I salute them; their course is so much harder than ours.

Jeanette

Westward Ho: Day 2 – the luxury cruise

What sacrifices, what deprivations we have to suffer to chase away the planet destroyers!

Woke to Mt Taranaki sharp against a clear sky. Breakfast in the sunshine on deck on a near flat sea after a night rocked to sleep by a gentle roll as we motored up the west coast from Wellington. Downside of so little wind was having to burn some fuel but it did give us time to get our sea legs. And the Ignoble Bob Douglas (did I tell you that is the name of the drilling ship? I added the Ig bit for truth enhancement) will be burning enormously more than we ever could.

Last night we picked up Niamh and James from Dunedin just off Mana Island. They had agreed at a few hours’ notice to join us on behalf of their generation, the twenty-somethings, and give us some age balance.They’ve been active in Oil-free Otago which will be the next recipient of Anadarko’s attention, in January – but 35 miles off their coast, compared with 120 miles off Raglan.They have the same concerns, the same issues as us – the potential for devastation of the coast, and the certainty of climate change if this crazy project goes ahead. So now we are seven.

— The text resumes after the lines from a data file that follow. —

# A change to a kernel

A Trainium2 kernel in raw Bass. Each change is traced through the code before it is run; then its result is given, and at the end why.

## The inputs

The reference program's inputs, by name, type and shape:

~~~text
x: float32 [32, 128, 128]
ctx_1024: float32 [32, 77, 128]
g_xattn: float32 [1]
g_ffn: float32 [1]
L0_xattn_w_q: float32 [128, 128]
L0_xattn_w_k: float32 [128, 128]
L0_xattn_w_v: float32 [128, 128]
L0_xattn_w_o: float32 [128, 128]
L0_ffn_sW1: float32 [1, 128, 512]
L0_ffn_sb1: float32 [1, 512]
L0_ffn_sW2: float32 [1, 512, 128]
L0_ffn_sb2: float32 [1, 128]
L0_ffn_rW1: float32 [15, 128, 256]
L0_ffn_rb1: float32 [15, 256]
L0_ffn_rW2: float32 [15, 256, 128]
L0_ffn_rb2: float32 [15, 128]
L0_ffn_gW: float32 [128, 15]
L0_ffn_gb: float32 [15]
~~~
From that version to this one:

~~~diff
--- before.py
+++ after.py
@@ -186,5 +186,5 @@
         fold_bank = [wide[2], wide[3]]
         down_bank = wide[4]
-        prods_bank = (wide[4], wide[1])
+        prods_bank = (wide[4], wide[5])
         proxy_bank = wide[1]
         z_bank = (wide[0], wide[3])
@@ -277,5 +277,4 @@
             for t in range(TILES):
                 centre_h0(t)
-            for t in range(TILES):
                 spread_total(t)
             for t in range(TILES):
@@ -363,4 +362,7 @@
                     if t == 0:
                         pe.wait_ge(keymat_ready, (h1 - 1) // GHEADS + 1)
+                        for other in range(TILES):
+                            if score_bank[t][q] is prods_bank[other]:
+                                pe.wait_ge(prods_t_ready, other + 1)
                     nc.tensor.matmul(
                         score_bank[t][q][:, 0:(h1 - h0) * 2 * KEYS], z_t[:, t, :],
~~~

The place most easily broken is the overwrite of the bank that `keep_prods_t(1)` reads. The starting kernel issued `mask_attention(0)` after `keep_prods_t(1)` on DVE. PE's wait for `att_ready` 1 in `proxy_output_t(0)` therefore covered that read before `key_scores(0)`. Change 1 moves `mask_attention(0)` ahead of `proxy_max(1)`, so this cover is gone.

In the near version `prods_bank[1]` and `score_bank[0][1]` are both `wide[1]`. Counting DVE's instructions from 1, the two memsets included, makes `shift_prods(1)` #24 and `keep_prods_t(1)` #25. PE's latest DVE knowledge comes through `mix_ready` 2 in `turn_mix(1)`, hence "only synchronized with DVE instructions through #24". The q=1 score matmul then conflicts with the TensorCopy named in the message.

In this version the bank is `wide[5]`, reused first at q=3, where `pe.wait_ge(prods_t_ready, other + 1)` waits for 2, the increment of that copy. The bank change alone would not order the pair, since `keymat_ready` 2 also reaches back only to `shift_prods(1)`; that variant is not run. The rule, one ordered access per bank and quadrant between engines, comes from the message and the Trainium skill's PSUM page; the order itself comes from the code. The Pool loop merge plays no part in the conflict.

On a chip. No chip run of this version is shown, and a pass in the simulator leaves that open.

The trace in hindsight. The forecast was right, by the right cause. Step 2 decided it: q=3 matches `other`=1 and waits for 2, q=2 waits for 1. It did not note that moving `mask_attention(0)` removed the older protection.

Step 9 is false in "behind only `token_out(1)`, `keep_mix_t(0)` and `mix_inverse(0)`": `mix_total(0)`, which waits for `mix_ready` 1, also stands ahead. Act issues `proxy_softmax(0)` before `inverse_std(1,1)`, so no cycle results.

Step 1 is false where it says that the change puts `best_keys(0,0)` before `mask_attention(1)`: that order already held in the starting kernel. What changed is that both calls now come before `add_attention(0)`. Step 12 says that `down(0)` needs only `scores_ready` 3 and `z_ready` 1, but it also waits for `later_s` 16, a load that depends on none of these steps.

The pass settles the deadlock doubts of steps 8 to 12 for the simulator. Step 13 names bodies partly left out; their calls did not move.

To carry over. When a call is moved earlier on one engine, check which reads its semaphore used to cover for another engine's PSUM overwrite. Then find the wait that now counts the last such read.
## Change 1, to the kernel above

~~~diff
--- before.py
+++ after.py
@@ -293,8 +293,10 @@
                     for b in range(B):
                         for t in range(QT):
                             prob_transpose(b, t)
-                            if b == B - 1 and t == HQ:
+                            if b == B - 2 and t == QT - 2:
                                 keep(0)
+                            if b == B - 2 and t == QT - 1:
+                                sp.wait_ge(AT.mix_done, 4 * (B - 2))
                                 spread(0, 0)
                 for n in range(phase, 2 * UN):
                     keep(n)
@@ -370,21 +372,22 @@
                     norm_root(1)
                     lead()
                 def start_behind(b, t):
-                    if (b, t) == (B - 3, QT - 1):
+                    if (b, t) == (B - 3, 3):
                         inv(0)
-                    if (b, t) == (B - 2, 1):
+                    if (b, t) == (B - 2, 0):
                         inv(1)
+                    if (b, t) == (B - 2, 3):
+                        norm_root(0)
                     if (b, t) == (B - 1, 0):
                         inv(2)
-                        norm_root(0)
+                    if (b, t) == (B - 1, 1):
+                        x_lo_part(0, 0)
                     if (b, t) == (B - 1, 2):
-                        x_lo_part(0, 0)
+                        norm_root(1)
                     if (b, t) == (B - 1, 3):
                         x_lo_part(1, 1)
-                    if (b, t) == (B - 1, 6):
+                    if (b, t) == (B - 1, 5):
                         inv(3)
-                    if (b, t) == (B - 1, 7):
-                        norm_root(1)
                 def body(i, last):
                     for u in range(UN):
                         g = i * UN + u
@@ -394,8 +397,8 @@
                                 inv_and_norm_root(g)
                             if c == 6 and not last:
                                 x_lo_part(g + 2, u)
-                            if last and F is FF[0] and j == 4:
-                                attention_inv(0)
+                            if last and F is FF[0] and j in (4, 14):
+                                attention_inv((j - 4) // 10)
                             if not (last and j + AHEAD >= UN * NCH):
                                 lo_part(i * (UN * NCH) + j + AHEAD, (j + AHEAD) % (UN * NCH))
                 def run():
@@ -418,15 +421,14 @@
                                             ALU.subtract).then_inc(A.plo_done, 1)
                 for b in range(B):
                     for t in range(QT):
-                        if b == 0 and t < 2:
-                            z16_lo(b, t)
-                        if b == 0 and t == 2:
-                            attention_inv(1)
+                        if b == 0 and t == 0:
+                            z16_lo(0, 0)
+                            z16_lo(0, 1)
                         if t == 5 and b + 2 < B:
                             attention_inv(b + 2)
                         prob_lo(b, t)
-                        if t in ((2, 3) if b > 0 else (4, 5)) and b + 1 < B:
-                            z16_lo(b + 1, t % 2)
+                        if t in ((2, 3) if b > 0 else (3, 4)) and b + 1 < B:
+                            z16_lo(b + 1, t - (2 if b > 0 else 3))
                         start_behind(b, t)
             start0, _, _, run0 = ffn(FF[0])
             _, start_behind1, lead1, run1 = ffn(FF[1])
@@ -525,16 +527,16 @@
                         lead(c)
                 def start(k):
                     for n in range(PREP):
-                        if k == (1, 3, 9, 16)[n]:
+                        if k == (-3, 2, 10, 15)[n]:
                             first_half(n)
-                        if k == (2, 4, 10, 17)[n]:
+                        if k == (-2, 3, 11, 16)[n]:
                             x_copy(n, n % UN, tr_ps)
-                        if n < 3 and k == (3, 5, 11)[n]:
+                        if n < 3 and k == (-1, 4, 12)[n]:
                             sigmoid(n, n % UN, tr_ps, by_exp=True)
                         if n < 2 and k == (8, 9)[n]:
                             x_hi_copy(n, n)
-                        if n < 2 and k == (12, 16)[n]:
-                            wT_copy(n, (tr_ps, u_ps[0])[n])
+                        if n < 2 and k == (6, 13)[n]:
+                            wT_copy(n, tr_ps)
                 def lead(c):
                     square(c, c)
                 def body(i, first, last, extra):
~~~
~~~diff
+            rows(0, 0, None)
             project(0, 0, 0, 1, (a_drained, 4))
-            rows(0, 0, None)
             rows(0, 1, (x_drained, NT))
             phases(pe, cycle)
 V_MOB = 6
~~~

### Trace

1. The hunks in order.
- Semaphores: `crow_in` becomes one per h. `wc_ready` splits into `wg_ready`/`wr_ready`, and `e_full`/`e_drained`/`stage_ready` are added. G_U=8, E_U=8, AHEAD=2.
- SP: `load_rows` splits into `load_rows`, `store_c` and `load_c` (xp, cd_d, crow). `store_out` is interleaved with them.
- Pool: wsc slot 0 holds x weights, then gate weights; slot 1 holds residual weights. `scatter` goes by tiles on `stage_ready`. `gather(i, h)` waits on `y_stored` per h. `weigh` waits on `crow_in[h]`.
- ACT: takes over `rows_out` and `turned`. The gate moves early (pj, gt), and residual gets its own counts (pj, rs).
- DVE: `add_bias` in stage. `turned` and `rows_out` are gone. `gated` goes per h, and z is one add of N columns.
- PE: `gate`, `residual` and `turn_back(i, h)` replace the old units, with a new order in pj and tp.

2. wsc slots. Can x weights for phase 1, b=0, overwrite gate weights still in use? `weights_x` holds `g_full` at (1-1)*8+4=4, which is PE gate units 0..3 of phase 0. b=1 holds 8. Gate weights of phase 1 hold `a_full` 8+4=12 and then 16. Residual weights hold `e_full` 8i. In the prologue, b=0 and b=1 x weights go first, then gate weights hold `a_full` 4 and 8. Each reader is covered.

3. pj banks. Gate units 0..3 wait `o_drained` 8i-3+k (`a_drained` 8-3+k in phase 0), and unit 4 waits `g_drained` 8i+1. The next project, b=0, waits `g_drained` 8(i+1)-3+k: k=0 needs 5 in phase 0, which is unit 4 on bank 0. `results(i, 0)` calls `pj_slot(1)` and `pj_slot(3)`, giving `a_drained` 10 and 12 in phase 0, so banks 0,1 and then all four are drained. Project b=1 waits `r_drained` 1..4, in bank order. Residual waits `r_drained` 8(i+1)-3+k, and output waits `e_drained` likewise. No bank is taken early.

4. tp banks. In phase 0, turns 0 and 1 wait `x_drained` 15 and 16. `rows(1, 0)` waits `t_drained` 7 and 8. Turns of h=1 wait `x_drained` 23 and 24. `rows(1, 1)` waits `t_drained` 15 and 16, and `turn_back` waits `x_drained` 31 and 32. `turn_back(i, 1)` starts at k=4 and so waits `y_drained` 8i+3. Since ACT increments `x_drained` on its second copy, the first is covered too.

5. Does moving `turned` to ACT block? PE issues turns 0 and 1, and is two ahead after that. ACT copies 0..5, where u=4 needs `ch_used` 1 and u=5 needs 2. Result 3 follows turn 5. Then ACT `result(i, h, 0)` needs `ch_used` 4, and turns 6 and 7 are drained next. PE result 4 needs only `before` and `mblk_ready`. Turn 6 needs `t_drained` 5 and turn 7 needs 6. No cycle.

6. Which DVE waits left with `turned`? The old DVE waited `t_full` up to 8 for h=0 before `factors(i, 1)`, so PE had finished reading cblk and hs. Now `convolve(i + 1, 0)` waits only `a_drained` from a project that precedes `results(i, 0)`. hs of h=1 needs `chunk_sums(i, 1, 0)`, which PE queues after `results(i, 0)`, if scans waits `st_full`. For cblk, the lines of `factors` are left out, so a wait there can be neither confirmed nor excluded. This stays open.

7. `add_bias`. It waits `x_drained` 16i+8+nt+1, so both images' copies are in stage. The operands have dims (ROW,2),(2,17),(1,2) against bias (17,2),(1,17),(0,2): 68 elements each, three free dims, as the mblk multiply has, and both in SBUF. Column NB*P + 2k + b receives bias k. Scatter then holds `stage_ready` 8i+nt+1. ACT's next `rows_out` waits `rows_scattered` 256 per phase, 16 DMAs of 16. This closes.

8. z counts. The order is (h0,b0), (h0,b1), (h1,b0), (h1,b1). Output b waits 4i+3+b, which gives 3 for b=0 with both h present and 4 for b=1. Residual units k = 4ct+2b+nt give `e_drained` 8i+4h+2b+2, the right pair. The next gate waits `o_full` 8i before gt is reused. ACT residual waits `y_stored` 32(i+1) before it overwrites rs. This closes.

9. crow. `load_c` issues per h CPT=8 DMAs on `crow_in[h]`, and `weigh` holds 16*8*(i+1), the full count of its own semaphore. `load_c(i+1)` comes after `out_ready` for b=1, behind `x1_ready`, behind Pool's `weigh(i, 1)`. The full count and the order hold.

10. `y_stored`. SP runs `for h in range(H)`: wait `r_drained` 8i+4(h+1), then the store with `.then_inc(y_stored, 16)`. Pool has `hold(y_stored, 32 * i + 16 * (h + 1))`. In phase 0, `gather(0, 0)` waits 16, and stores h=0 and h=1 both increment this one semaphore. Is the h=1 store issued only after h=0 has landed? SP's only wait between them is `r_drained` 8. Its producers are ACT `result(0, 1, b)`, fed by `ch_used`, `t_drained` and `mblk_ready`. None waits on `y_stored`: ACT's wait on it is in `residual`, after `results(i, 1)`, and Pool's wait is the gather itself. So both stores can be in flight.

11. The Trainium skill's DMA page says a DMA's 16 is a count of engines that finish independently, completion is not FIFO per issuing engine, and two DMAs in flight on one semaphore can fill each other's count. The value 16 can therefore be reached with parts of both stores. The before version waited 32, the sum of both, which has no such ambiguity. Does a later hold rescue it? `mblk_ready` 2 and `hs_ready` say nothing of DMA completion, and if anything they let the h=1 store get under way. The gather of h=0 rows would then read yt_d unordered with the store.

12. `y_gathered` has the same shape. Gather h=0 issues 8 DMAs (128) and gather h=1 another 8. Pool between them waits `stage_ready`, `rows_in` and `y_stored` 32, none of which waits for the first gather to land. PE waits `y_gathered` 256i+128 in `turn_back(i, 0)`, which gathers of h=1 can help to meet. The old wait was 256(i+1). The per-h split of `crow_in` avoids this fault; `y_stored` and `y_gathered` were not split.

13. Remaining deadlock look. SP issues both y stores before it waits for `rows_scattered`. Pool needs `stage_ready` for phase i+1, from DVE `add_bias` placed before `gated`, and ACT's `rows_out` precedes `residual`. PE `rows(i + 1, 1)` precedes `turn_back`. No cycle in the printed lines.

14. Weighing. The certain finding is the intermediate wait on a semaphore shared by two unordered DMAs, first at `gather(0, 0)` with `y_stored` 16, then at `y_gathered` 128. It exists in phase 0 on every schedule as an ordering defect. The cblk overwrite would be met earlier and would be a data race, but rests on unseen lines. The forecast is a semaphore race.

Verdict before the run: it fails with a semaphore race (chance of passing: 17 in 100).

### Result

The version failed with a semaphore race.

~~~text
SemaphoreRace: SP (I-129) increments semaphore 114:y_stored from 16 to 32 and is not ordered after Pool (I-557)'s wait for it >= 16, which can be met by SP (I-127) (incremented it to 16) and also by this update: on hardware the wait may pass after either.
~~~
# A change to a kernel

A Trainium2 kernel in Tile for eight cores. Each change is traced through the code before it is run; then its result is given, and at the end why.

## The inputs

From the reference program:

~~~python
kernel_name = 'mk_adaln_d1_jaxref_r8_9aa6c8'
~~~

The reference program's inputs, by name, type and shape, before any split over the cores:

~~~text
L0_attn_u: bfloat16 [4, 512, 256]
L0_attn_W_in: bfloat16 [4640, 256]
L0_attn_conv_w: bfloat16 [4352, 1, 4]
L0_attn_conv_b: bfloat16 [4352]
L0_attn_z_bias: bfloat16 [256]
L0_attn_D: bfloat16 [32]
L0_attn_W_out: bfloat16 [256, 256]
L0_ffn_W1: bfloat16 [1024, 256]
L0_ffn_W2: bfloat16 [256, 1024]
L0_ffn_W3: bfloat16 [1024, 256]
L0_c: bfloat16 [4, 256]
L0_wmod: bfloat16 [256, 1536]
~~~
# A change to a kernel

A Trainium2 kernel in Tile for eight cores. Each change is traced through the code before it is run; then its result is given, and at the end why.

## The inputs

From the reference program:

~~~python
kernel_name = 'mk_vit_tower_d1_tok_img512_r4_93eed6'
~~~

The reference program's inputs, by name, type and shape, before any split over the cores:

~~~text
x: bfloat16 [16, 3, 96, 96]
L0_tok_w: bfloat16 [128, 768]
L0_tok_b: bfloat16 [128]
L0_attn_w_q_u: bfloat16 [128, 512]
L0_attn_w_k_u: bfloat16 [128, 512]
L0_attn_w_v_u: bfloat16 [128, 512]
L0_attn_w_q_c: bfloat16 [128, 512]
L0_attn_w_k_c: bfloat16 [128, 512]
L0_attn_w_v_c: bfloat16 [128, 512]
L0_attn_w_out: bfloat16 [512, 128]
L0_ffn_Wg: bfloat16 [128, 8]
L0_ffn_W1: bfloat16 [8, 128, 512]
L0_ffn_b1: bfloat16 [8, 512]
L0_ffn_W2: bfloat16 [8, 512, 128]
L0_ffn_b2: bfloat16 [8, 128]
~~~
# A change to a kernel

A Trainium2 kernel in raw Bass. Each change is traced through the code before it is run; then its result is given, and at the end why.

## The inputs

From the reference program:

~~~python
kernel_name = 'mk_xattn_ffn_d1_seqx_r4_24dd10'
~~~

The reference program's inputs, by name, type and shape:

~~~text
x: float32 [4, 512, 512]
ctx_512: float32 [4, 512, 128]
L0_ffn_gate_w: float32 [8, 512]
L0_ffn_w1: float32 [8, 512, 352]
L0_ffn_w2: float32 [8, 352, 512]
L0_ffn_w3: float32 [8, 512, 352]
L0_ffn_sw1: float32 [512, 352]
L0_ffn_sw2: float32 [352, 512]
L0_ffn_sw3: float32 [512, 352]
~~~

Sipped excellent coffee (I said this is a luxury cruise) and watched a skua, several small albatross and huge flocks of maybe terns (that was the general consensus but none of us are ornithologists) wheeling and feeding as the water boiled with fish. Looking in vain, so far, for whales and dolphins. Tried to banish the mental image of them all spread out on the beach covered with oil.
This afternoon the wind picked up and we’ve had wonderful sailing at 6-7 knots past Cape Egmont and now veering out to sea. We haven’t even lost cell phone link with the mainland yet, but will soon. These sweet conditions may not last, but having been conditioned to expect storms and wet and cold I’m feeling very fortunate.

It feels very like the calm before the storm. We will sail all night and link up tomorrow with the other boats at “the spot marked x”. (You won’t find it on any map.) Then it’s anyone’s guess.